= Blessed July =

Planned suicide attacks by Fedayeen Saddam

Blessed July (تموز مبارك, Tamooz Mubarak) was the codename for a plan to launch a series of bombings and assassinations on targets in and outside of Iraq. These operations were ordered by Saddam Hussein's Fedayeen Saddam in May 1999, supposedly Uday Hussein himself, to use martyrs as suicide bombers.

Blessed July operations were split into two branches, bombings and assassinations. Fifty members of Fedayeen Saddam were selected to carry out Blessed July operations. The martyrs were divided into three teams of ten that operated in London, Iran, and "self-ruled areas" in Iraq.

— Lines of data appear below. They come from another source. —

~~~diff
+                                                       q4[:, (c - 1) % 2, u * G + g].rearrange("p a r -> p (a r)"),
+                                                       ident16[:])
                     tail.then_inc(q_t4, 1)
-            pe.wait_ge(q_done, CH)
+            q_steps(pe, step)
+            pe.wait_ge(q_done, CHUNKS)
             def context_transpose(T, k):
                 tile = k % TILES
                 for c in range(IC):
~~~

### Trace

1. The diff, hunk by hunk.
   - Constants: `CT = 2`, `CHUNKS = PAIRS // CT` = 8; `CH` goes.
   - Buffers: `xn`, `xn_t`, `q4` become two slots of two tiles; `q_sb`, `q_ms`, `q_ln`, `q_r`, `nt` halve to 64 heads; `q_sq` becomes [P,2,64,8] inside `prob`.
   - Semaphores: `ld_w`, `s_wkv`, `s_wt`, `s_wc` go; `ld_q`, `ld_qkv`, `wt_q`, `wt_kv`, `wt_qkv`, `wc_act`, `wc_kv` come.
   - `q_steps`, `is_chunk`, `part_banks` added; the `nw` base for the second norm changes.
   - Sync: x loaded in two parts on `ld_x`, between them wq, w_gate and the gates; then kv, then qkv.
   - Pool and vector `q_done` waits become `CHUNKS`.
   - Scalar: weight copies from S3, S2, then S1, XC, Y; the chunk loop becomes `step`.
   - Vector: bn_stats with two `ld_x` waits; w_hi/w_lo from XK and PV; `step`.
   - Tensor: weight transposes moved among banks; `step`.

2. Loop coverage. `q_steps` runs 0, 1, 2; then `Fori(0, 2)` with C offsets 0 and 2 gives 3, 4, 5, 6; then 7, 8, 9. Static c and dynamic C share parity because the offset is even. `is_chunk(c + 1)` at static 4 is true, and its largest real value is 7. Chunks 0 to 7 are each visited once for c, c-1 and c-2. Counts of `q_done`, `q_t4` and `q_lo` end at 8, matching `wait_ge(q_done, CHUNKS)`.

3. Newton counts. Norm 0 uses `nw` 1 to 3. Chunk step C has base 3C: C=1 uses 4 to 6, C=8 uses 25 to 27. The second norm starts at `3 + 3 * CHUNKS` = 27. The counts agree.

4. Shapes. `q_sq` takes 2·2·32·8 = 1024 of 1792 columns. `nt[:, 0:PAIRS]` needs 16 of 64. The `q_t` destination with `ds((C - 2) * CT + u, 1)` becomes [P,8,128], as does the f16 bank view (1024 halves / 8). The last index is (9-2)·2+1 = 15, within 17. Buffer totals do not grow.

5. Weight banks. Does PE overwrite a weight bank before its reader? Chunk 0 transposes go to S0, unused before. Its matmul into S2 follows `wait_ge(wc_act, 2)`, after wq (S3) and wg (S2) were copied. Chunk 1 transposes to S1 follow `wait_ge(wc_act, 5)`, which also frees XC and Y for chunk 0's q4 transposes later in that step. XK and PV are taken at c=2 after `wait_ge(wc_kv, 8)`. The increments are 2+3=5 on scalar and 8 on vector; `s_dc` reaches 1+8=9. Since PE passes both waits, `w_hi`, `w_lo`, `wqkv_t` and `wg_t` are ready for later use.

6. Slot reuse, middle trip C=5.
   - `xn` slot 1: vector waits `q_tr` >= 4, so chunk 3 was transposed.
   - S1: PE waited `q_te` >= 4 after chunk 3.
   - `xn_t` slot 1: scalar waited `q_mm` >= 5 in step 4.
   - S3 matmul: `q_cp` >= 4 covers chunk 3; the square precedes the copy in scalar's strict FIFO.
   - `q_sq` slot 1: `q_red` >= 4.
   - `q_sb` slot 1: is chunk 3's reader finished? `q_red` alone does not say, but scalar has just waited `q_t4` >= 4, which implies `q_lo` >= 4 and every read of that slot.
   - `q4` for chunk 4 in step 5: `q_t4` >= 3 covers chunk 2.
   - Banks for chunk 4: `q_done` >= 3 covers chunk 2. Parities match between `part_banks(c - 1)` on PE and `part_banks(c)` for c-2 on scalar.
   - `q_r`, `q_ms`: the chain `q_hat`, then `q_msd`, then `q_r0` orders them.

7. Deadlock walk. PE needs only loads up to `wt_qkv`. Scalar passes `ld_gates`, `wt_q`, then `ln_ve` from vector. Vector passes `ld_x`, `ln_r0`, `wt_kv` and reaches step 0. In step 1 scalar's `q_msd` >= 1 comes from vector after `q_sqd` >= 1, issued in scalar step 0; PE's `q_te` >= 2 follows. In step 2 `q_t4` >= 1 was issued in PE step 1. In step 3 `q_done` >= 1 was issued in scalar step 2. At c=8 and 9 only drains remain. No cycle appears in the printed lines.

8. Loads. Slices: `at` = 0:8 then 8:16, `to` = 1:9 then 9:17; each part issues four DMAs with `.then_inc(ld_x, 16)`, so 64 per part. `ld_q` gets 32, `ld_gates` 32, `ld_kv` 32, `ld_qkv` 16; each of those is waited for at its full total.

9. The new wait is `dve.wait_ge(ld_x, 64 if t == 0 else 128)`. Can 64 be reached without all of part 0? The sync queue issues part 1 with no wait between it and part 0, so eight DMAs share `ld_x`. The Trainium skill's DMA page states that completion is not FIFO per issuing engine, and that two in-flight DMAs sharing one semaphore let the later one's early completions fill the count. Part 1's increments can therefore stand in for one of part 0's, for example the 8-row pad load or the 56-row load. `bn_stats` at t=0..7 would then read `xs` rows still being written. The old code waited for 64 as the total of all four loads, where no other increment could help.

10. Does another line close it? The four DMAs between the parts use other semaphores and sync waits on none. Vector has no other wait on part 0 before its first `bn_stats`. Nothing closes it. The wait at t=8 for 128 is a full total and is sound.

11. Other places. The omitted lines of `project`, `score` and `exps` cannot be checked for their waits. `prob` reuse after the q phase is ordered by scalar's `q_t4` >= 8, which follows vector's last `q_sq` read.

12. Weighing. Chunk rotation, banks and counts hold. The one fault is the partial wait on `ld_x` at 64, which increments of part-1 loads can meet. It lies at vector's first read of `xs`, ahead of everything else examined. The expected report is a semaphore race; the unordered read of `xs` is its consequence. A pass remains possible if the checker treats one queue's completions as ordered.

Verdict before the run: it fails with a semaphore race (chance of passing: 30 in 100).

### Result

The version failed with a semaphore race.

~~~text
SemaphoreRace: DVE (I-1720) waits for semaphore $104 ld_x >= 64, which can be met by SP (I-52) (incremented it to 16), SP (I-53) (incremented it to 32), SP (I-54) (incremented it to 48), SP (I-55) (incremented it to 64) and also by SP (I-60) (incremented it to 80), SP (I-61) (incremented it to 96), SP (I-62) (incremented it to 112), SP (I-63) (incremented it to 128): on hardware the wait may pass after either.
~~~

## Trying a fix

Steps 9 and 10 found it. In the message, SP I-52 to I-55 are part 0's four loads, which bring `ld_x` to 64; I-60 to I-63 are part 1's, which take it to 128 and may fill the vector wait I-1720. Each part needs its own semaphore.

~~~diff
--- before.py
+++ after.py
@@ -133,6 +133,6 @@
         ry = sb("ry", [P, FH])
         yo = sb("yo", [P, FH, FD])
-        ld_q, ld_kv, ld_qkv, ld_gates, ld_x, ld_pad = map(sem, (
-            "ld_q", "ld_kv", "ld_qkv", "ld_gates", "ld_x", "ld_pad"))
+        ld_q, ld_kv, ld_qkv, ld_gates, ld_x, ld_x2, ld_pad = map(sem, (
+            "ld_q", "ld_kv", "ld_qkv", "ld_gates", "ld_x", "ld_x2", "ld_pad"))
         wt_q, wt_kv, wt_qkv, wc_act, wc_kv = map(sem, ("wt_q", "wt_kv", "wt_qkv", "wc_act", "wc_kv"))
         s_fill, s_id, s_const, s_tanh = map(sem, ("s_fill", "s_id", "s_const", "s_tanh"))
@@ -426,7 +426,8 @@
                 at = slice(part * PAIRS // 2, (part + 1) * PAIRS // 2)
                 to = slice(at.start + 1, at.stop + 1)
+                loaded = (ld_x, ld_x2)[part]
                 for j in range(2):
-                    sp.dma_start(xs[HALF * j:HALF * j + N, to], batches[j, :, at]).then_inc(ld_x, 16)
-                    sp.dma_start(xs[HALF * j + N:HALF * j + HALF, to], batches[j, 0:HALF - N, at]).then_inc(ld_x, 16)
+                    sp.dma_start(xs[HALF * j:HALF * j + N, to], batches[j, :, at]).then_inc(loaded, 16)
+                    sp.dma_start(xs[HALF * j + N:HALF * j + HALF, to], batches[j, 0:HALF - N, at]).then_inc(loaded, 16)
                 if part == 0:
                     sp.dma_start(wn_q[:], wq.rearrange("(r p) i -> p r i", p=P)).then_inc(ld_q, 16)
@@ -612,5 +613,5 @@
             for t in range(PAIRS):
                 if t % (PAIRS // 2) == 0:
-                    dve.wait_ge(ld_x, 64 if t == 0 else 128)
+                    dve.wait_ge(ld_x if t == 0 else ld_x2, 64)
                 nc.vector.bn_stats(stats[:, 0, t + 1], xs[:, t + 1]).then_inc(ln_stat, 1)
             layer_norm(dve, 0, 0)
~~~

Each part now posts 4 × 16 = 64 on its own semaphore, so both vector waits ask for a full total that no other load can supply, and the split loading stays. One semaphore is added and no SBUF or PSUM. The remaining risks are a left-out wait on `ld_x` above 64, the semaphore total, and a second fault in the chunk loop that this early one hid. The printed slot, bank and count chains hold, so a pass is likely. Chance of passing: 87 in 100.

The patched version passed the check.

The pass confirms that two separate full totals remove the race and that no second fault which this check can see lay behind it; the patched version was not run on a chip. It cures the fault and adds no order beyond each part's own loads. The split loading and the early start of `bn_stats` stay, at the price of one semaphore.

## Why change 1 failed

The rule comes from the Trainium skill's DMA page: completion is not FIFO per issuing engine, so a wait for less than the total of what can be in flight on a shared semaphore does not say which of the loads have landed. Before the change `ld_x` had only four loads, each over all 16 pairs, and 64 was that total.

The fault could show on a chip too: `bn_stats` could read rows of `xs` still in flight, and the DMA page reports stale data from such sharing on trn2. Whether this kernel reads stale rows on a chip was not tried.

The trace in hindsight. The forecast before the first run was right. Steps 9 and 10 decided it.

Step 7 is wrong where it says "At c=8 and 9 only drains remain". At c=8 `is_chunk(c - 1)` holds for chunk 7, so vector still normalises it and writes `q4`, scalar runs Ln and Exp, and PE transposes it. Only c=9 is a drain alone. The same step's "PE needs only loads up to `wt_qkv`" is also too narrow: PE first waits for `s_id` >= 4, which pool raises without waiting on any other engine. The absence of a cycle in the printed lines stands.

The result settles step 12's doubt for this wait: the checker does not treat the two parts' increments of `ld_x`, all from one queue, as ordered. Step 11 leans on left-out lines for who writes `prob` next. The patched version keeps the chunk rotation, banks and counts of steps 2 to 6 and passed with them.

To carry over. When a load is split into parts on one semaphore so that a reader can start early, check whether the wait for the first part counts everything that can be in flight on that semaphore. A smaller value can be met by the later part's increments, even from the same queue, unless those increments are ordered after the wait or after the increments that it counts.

Defense analyst Kevin Woods described Blessed July as "a regime-directed wave of "martyrdom" operations against targets in the West." Woods claims that plans for Blessed July "were well under way at the time of the coalition invasion"; he also notes that the Fedayeen was racked by corruption. "In the years preceding the coalition invasion," he continues, "Iraq's leaders had become enamored of the belief that the spirit of the Fedayeen's 'Arab warriors' would allow them to overcome the Americans' advantages. In the end, however, the Fedayeen fighters proved totally unprepared for the kind of war they were asked to fight, and they died by the thousands." BBC Correspondent Paul Reynolds writes of the "Blessed July" plans, "What these targets might have been is not stated and the plans, like so many drawn up by the Iraqis, came to nothing, it seems."